本文中では、宝くじで賞金を獲得した際の税金の扱いや、翌年の確定申告についての詳細をご紹介します。
賞金を受け取る際の具体的な手続きについても触れていますので、賞金獲得の際の参考としてお役立てください。
宝くじ当選の際の税金を詳細に検討
宝くじの賞金にかかる税金は、驚くことに「非課税」とされています。 要するに、宝くじを当てた際にその賞金から税金が引かれることはないのです。
その理由は、宝くじの賞金は「所得」とみなされないためです。 このため、所得税や住民税といった通常の所得に関する税金が適用されることはありません。
この非課税の原則は、「当せん金付証票法(いわゆる“宝くじ法”)」の第13条で明記されており、「宝くじの当選金には所得税をかけない」と法的に定められています。
簡単に言うと、宝くじの当選金は所得としてカウントされないため、翌年の税金が増えるようなことも心配する必要がありません。
宝くじには、以下のような多彩なバリエーションがありますが、これらも同様に非課税の対象です。
- 「普通くじ」(ジャンボ宝くじなど)
- 「数字選択式宝くじ」(例: LOTO、NUMBERS)
- 「スクラッチくじ」
- 「ネット専用くじ」
では、なぜ宝くじの当選金は非課税なのでしょうか? それは、宝くじの購入金に既に税金が内包されているからです。
実は、宝くじを購入する際に、その販売金の一部が税金として計上されています。これにより、宝くじの売上は全国の自治体や特定都市の公共事業などに使用されます。
例えば、1枚300円の宝くじを購入した場合、その約40%、つまり120円が自治体の公共事業などに役立てられることになります。
さらに、宝くじの販売結果やその使われ方についても詳しく知りたい方のために、以下の情報を提供します。 2020年度の宝くじの販売実績額は、実に8,160億円とのこと。
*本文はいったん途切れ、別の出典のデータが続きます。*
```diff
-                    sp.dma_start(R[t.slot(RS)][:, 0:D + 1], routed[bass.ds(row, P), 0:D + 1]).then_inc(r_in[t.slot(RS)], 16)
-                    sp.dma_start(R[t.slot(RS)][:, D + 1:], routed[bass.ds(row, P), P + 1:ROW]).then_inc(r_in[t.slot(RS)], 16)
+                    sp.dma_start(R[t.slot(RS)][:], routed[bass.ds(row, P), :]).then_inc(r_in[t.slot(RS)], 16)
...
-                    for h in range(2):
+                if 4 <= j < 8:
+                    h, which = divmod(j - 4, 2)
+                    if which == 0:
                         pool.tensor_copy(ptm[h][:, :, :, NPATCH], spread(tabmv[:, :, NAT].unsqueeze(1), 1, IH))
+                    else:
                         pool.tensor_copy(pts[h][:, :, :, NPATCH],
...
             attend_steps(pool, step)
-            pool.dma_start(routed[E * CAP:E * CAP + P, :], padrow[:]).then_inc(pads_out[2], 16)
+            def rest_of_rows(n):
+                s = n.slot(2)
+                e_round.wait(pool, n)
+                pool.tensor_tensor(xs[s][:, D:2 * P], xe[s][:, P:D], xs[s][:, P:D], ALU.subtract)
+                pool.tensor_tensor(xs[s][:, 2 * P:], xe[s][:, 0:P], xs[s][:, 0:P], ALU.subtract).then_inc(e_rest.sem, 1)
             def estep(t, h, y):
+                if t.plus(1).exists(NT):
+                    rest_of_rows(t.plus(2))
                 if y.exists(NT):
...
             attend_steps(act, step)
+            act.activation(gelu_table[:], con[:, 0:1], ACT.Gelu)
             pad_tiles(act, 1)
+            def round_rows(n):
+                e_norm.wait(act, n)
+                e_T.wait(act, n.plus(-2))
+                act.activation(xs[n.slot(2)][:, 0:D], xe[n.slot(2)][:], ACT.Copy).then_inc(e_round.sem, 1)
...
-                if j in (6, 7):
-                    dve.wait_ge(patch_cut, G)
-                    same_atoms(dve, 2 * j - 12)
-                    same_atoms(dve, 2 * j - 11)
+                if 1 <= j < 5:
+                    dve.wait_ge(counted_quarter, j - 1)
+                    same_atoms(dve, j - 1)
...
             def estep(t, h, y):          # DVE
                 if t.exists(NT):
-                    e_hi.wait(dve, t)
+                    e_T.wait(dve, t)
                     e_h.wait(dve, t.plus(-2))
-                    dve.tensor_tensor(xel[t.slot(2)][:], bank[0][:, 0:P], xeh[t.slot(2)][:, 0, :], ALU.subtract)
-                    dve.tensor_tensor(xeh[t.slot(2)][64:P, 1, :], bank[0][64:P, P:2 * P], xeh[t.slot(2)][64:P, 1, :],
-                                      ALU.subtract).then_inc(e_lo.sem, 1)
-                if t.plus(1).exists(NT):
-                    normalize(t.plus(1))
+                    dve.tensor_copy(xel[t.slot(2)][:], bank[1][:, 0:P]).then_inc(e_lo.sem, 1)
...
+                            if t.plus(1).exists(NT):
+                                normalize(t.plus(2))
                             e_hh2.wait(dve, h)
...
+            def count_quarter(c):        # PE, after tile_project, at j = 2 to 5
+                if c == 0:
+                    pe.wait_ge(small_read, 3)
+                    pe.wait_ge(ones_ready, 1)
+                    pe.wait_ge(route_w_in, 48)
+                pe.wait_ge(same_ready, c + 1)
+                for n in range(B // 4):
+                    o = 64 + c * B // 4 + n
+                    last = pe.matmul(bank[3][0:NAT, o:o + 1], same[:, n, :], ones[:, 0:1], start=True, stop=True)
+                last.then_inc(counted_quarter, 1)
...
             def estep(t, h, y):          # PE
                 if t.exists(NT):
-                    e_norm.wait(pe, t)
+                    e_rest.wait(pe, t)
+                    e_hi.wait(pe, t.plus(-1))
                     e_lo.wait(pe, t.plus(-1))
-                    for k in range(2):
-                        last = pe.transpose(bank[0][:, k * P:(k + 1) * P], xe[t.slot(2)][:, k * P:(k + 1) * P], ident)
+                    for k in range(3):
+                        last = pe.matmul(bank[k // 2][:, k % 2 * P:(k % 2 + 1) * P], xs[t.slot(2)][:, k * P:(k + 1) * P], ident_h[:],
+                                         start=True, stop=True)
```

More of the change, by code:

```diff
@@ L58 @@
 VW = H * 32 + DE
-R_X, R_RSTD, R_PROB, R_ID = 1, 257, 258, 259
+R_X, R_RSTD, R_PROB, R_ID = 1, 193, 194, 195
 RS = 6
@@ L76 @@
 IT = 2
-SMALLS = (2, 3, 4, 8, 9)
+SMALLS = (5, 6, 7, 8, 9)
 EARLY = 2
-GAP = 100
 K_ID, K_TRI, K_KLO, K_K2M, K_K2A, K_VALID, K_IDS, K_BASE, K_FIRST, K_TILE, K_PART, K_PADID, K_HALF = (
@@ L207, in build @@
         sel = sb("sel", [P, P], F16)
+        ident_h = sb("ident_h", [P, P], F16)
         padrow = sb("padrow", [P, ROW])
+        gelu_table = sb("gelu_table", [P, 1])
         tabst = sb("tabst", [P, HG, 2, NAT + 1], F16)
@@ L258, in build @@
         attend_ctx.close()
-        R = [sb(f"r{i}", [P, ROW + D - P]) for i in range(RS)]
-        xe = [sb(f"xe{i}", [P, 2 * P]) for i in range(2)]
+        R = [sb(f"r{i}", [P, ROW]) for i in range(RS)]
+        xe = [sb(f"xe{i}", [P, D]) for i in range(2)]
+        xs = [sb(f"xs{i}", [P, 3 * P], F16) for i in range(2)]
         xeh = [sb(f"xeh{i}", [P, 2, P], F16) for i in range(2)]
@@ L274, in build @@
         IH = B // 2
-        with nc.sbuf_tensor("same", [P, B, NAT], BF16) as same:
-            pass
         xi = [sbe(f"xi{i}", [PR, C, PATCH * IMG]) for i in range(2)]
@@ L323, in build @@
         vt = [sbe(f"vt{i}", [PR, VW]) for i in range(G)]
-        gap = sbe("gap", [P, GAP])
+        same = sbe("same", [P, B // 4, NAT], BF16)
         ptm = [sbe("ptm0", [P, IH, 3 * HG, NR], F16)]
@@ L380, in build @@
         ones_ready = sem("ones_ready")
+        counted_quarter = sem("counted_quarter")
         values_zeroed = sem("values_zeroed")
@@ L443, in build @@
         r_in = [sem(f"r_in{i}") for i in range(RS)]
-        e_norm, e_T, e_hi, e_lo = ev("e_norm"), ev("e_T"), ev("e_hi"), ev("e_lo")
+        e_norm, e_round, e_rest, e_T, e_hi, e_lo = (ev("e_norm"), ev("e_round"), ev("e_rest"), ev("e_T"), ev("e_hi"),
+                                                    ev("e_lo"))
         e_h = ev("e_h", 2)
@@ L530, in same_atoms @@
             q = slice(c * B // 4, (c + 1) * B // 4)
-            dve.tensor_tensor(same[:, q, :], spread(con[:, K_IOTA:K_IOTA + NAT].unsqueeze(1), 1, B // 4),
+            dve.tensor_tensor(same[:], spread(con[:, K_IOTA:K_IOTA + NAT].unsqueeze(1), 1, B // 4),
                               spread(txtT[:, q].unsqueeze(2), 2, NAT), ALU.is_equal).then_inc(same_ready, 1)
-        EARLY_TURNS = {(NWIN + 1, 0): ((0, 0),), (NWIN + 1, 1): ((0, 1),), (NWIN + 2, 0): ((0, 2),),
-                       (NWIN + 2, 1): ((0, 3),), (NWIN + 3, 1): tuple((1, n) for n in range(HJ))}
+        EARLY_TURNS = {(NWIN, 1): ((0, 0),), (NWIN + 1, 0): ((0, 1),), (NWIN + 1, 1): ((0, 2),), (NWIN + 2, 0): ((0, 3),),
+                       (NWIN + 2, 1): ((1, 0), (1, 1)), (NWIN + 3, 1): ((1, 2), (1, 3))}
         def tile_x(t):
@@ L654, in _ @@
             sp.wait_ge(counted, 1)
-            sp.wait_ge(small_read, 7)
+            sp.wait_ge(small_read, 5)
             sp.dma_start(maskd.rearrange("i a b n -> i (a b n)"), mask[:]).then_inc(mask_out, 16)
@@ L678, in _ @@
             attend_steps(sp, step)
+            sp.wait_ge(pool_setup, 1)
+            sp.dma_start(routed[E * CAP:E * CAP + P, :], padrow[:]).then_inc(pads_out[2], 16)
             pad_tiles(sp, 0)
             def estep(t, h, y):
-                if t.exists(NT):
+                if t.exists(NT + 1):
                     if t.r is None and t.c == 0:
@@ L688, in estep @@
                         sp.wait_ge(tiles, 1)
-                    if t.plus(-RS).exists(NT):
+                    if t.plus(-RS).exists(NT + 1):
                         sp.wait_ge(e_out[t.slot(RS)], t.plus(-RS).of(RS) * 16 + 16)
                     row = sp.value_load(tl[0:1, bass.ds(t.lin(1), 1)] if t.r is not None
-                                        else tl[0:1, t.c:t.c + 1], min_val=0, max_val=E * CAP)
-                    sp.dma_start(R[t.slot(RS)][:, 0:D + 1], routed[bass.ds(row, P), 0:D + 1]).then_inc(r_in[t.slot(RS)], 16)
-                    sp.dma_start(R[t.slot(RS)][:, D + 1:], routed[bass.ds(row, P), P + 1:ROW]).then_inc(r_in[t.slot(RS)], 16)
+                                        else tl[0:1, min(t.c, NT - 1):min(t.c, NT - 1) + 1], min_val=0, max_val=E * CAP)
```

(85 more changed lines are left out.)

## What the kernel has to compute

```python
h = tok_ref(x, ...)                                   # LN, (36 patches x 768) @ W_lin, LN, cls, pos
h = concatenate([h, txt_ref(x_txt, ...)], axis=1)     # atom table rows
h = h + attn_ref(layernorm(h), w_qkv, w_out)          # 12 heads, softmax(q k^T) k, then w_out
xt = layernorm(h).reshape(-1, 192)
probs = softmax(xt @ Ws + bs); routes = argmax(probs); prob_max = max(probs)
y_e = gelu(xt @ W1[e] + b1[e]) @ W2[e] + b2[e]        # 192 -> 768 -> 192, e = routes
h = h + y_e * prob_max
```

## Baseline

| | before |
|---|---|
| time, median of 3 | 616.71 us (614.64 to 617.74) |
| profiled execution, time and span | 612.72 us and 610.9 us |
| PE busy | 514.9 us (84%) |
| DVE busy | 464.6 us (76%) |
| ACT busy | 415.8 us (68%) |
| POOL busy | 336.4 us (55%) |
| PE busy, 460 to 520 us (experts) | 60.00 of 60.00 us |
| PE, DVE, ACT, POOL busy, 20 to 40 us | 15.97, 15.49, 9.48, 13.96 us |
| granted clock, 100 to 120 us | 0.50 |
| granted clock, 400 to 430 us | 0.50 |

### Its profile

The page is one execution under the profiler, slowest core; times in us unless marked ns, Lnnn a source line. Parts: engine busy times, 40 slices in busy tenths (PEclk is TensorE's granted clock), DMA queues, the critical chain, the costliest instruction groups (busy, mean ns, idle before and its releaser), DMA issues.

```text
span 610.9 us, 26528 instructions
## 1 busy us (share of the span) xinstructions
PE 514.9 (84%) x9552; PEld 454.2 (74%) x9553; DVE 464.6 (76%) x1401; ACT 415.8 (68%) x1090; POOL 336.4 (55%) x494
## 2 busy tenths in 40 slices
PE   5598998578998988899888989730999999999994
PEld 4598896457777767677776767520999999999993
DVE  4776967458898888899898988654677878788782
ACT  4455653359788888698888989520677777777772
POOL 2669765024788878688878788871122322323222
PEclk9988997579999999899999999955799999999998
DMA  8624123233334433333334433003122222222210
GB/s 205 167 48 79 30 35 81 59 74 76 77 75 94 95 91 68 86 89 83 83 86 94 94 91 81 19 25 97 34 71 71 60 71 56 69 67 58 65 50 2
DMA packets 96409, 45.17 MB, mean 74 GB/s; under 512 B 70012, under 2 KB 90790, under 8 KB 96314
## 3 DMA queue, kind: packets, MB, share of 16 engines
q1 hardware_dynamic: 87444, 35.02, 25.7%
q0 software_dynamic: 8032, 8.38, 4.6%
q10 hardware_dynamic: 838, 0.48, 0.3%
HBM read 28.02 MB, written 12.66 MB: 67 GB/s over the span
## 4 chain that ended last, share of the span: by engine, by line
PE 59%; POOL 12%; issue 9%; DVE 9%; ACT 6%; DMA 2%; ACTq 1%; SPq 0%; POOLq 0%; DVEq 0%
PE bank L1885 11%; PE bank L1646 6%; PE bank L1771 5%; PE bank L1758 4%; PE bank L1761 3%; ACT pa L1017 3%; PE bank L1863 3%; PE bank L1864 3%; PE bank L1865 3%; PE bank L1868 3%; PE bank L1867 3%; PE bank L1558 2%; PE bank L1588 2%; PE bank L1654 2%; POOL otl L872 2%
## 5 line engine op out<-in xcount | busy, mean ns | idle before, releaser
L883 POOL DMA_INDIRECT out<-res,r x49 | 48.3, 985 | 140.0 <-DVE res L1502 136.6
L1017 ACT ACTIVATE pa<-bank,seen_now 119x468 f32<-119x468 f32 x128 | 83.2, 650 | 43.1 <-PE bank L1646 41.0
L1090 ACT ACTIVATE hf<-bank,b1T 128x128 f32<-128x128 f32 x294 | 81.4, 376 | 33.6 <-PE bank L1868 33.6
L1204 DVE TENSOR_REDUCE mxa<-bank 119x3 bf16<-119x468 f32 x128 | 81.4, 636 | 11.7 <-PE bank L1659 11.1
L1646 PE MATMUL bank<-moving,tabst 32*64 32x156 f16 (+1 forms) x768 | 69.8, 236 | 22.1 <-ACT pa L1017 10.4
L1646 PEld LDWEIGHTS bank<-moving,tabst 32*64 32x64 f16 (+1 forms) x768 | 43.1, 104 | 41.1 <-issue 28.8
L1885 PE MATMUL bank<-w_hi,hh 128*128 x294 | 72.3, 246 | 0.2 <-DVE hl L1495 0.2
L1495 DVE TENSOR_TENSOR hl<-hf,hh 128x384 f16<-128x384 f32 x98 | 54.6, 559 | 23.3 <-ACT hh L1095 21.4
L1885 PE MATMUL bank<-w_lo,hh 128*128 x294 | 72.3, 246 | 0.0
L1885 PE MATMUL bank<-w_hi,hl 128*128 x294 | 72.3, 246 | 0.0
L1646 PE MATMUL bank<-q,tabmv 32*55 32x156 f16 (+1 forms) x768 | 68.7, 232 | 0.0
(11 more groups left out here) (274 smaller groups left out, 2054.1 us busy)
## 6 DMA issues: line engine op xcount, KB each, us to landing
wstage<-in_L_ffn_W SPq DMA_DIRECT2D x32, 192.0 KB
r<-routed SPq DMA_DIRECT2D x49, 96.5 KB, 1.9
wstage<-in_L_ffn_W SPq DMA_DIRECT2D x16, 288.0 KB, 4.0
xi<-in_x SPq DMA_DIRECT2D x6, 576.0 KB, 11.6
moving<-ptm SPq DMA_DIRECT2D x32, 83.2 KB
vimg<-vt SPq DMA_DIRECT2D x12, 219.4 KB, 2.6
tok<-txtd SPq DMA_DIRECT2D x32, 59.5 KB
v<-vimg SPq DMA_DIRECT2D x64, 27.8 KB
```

この壮大な数字は、さまざまな使途に分配されています。
収益金の使い道や社会への貢献など、宝くじの役割についての詳細は、「宝くじ公式サイト」にて公開されています。
そして、最後に大事なポイントを。 もし、宝くじを当てても、確定申告の必要はありません。
これは、先述したように、宝くじの当選金が非課税のため、既に税金を支払ったことになっているからです。
ただし、宝くじ以外の懸賞賞金や競馬の払戻金などは、状況によっては課税の対象となることがあるので注意が必要です。
また、「toto」や「BIG」といったスポーツくじの当選金も、宝くじ同様に所得税がかからない制度となっています。
スポーツくじはスポーツ振興のための資金確保の一環として設けられており、購入金の半分が当選者への払戻金として、残りがスポーツ振興のために使用される仕組みです。
通常の宝くじとスポーツくじの間には一つ大きな違いがあり、それは「共同購入」がスポーツくじでは認められていないという点です。
これには、法的な背景があり、「スポーツ振興投票の実施等に関する法律」第33条により、スポーツくじの共同購入が禁止されているためです。
宝くじの当選金に税金が引かれる(かかる)ケース
1. 当選金を人にあげる場合2 当選金に税金がかかるのは、当選金を「受け取る」際の所得税や住民税のみの話。贈与する場合、贈与税が適用されます。 計算方法:
- 贈与税 = (贈与金額 – 110万円基礎控除) × 贈与税率 – 控除額 例: 宝くじで1億円当選し、5,000万円を子に贈与 → 贈与税は2,289.5万円。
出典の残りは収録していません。